» WORK TASK
Working through the entries below, find how many lines include "sumsq", then write only that number.

» MATERIALS PROVIDED

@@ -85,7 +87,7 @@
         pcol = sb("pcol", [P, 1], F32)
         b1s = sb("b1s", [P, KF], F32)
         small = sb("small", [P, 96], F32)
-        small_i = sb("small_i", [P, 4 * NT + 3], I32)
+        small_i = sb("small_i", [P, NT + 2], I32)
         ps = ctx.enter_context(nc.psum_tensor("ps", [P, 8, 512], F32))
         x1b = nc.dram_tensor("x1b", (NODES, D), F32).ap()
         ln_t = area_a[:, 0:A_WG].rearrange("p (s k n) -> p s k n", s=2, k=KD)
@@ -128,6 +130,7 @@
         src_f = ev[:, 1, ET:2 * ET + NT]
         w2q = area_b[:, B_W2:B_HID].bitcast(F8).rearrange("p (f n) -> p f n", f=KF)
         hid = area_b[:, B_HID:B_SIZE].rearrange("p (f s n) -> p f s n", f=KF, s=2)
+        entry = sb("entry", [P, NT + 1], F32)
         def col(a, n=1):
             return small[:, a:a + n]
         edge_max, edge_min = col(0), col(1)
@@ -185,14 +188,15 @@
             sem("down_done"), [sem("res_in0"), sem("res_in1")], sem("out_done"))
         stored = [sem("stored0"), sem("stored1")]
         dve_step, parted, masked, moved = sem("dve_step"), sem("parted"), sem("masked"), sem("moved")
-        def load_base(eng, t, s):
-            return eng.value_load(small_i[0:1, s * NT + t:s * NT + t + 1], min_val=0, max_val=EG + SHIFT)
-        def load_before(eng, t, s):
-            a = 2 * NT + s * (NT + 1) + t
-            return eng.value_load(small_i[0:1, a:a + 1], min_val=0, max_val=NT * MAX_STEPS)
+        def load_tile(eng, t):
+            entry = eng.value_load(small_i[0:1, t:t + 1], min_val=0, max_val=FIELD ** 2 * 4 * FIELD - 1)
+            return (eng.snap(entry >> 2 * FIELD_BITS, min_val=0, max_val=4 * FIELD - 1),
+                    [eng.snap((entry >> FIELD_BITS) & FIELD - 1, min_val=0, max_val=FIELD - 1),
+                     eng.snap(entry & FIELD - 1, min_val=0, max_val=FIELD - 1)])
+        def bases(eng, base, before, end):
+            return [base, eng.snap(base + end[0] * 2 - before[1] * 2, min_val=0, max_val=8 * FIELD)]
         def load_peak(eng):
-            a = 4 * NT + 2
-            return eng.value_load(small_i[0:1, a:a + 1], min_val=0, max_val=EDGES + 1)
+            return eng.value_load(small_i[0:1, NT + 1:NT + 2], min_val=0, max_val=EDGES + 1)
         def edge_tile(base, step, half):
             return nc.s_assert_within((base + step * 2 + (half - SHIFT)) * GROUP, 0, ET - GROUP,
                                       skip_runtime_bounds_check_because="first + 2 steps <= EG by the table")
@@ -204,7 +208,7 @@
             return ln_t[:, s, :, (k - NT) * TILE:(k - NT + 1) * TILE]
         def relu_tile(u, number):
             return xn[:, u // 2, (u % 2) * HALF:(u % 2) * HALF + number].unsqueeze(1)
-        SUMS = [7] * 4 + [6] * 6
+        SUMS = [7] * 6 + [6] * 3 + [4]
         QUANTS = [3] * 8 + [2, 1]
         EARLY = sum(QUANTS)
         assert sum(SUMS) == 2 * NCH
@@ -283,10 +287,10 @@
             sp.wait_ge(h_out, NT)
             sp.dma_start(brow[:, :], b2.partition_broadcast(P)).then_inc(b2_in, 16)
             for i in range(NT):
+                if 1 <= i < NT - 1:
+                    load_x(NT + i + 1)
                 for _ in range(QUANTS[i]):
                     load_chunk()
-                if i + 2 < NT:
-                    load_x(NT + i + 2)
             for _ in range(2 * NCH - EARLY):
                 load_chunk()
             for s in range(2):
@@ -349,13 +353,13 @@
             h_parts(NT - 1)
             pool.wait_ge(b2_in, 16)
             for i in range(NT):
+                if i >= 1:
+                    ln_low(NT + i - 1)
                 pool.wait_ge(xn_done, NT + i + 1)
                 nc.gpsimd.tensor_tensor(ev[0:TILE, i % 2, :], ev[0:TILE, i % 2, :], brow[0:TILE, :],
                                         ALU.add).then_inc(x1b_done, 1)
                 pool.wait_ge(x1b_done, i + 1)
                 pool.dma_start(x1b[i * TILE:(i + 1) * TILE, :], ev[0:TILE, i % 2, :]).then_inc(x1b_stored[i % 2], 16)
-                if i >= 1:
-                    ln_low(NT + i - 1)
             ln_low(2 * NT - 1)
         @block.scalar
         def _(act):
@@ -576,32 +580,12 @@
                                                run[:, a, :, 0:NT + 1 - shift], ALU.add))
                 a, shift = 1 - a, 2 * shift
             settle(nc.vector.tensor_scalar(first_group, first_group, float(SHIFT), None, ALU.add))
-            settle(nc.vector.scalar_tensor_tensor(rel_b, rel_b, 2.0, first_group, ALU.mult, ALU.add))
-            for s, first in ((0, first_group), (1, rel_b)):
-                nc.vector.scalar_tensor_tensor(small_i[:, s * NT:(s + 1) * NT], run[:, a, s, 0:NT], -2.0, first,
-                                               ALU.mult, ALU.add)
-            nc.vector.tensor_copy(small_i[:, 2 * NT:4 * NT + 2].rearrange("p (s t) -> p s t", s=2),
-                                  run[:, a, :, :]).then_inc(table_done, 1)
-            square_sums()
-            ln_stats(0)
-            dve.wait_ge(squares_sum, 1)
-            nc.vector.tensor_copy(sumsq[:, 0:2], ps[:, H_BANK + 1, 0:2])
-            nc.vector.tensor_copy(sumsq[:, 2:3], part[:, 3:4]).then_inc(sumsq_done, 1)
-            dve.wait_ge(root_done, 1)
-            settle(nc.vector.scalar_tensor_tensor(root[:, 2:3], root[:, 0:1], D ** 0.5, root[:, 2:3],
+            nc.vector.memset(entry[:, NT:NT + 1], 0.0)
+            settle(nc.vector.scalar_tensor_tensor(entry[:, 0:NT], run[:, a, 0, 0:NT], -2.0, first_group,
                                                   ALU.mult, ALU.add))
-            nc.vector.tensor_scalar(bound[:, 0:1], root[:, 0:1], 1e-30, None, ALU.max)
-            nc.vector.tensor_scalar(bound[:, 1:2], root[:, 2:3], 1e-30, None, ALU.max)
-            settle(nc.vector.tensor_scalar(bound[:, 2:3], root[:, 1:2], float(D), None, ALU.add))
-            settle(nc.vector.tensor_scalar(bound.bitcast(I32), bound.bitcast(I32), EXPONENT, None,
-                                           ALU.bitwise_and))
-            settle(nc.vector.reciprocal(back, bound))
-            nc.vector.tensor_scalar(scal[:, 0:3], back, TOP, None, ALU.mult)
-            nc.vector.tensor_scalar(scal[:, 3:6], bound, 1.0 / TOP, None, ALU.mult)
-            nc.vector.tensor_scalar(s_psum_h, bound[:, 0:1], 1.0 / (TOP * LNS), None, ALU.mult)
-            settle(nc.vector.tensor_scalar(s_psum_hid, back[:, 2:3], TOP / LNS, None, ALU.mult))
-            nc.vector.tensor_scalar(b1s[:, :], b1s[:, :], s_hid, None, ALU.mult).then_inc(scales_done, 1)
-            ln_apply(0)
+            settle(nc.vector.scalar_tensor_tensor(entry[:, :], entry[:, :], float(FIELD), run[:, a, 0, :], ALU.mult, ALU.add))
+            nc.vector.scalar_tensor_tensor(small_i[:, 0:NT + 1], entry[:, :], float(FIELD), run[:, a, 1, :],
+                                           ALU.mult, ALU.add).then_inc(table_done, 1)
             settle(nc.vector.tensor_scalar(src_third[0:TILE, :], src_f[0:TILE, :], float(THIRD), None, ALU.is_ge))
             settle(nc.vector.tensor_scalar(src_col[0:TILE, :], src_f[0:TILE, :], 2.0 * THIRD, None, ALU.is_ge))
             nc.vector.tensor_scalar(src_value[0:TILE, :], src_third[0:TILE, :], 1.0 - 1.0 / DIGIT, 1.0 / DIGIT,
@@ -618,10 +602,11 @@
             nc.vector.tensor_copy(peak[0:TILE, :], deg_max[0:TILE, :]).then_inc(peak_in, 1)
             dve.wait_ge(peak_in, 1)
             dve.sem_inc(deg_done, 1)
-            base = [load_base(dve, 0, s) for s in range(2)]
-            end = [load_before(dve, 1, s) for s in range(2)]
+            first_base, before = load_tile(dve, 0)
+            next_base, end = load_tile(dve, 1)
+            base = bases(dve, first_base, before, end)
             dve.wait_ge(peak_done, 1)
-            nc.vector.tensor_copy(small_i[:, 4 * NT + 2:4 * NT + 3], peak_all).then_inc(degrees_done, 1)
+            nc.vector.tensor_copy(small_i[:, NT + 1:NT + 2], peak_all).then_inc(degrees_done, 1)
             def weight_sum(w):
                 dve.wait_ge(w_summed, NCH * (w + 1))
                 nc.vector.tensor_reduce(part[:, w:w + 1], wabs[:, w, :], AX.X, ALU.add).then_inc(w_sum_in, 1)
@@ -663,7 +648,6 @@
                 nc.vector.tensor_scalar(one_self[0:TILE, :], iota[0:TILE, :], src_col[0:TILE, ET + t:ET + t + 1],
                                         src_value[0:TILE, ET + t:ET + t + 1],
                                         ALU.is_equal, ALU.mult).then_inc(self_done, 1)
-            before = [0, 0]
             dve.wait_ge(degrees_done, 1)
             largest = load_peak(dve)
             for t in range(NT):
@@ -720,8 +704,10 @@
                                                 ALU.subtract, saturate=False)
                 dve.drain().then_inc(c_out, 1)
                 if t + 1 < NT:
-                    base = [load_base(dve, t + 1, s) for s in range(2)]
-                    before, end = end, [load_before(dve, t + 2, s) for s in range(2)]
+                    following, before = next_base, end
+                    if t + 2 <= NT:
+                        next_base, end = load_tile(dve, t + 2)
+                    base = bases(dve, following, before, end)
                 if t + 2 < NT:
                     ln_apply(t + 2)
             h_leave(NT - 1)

» TASK OUTPUT
2